Our client is a Berlin-based, remote-first scale-up providing cutting‑edge market intelligence and software solutions to the automotive industry. As the company enters an exciting new phase of growth, they are looking for an experienced Python Scraping Developer to strengthen their international, high‑impact team.
If you thrive on tackling complex data extraction challenges, building highly scalable web crawlers, and ensuring large-scale scraping systems run flawlessly in production, this role is for you. You will be responsible for the entire lifecycle of our high-volume scraping pipelines, guaranteeing the data we collect is accurate, consistent, and delivered with speed.
Responsibilities
Design & Development: Develop, test, and deploy robust web scraping scripts and crawlers using advanced Python tools (Playwright, Selenium, Requests, BeautifulSoup, etc.).
Scalability: Architect and maintain asynchronous scraping systems capable of massive, large-scale data extraction.
Resilience: Implement, monitor, and optimize sophisticated anti-blocking strategies and proxy rotation to ensure high reliability and uptime.
Integration: Manage and automate data ingestion pipelines and seamless integrations with external REST APIs.
Operational Excellence: Debug, monitor, and continuously improve scraper performance, reliability, and data quality.
Collaboration: Partner with other engineers to enhance our core scraping infrastructure, tooling, logging, and monitoring systems.
DevOps Support: Assist with DevOps tasks, including Docker, CI/CD, and managing Linux environments.
Requirements
Core Experience: Proven, hands-on professional experience in high-volume web scraping and data extraction using Python.
Technical Depth: Solid understanding of HTML parsing, browser automation techniques, and asynchronous programming.
Frameworks: Proficiency with leading web scraping frameworks (e.g., Playwright, Scrapy, or Selenium).
Web Knowledge: Strong knowledge of REST APIs, HTTP protocols, and effective proxy management.
Database Skills: Familiarity with both SQL and NoSQL databases for efficient data storage and processing.
Infrastructure: Experience with Docker, Linux environments, and version control (Git).

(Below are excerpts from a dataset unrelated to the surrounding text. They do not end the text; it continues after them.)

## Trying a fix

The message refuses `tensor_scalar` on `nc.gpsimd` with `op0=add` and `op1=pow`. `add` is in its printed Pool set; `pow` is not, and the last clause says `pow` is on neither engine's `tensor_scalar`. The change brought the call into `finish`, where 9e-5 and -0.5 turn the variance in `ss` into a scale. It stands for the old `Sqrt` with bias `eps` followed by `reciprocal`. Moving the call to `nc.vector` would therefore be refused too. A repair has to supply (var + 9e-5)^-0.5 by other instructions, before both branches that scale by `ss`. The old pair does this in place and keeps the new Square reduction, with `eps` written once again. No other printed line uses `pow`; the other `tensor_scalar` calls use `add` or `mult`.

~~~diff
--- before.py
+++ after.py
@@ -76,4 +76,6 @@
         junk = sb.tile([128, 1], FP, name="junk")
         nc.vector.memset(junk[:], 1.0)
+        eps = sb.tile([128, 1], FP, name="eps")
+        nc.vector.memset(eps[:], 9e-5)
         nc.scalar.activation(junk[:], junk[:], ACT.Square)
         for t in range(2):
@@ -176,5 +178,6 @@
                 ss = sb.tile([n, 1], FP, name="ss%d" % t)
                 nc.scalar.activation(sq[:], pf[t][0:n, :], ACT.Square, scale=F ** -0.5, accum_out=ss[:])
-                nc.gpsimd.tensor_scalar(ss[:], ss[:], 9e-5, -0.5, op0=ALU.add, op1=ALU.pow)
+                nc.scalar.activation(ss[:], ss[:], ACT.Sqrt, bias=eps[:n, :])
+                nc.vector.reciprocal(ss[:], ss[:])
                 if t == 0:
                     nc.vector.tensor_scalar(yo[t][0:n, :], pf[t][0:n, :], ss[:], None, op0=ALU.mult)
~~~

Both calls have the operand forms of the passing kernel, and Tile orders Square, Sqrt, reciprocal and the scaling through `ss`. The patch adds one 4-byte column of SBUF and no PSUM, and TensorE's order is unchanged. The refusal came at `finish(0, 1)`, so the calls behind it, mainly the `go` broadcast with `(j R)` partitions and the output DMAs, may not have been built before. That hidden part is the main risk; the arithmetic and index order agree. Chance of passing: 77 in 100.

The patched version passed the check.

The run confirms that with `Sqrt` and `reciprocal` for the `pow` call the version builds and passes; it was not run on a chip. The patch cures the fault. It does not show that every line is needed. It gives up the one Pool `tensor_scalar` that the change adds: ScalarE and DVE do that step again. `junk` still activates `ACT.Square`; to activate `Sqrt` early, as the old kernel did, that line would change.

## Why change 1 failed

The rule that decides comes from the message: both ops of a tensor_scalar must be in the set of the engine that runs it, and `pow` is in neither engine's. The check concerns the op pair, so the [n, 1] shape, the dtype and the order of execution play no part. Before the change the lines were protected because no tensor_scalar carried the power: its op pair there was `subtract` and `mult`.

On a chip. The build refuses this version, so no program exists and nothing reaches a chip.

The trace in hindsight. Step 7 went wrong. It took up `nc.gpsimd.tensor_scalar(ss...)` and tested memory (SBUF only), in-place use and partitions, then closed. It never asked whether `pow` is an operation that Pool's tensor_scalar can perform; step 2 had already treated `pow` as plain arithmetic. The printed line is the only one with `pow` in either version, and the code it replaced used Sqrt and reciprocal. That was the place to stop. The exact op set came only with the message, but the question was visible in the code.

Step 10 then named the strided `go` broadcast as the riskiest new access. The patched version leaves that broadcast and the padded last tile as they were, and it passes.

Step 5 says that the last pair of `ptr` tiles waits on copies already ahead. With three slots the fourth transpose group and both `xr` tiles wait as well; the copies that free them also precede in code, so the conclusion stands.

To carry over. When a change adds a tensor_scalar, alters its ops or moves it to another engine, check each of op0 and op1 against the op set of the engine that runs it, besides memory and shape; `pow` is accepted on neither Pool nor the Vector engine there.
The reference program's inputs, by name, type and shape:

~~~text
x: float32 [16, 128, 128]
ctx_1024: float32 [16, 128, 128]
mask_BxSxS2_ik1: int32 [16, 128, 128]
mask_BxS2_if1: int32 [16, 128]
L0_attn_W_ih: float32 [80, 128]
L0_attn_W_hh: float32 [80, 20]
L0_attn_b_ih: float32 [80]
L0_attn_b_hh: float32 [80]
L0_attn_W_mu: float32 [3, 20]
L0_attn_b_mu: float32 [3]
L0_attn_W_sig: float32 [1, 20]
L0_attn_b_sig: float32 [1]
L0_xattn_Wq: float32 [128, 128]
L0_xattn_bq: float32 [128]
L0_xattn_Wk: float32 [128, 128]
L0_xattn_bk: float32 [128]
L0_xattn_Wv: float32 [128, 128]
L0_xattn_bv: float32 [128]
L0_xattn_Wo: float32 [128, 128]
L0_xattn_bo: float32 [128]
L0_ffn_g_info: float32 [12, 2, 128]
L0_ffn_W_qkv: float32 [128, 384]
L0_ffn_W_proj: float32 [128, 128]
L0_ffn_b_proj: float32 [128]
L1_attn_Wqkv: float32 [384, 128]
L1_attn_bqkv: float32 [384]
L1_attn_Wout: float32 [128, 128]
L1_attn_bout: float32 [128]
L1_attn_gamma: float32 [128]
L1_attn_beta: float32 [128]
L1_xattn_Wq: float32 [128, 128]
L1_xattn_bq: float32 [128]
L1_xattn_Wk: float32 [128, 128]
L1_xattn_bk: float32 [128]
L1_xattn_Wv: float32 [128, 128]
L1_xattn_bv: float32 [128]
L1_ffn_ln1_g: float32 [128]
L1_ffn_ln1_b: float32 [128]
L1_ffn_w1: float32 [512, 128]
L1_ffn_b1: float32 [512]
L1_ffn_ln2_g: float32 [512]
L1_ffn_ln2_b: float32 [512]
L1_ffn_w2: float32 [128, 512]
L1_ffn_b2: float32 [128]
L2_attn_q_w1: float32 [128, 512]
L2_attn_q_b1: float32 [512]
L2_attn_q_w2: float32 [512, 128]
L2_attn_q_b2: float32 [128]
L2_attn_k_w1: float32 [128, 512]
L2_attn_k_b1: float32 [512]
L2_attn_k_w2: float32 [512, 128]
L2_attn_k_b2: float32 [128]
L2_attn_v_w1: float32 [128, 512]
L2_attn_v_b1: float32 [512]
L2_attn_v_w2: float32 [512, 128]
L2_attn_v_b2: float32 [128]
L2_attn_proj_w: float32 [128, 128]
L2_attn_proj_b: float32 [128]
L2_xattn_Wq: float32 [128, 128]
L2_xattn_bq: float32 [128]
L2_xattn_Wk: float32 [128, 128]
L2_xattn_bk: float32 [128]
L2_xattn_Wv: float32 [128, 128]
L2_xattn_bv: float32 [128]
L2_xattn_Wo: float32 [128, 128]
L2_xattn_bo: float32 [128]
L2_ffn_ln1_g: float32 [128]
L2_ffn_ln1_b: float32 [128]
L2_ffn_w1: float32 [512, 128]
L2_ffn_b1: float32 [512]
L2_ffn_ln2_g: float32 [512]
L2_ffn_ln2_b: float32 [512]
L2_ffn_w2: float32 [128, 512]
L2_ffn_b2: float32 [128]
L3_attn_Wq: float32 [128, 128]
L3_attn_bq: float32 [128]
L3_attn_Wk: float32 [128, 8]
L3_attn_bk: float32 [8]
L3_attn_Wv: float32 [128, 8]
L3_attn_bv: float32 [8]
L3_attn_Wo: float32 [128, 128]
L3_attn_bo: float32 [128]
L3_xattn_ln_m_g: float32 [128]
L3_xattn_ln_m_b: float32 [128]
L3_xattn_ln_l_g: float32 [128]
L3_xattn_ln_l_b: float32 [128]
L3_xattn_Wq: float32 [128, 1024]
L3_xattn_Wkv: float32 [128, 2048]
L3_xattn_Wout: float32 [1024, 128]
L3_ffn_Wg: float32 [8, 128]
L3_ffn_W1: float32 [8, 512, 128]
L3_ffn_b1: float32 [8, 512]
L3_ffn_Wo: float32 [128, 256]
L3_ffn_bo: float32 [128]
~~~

Communication: Fluent in English (written and spoken).
Mindset: Self-driven, detail-oriented, and capable of taking full ownership of significant projects.
Nice to Haves (Bonus Points)
Experience with advanced async libraries (e.g., asyncio)
Understanding of data quality validation and pipeline monitoring tools.
What they offer
Impact & Ownership: A high degree of freedom and the opportunity to have a meaningful, measurable impact on a growing scale-up business.
Flexibility: A high degree of flexibility – our client is a remote-first company and actively support remote work.
Growth: A competitive compensation package and dedicated support for your personal & professional development (ongoing training & coaching).
Team & Atmosphere: A great work atmosphere within a small, talented, and international team.
Office (Optional): A modern office located on the campus of Wildau Tech University, easily accessible by public transport (just outside Berlin).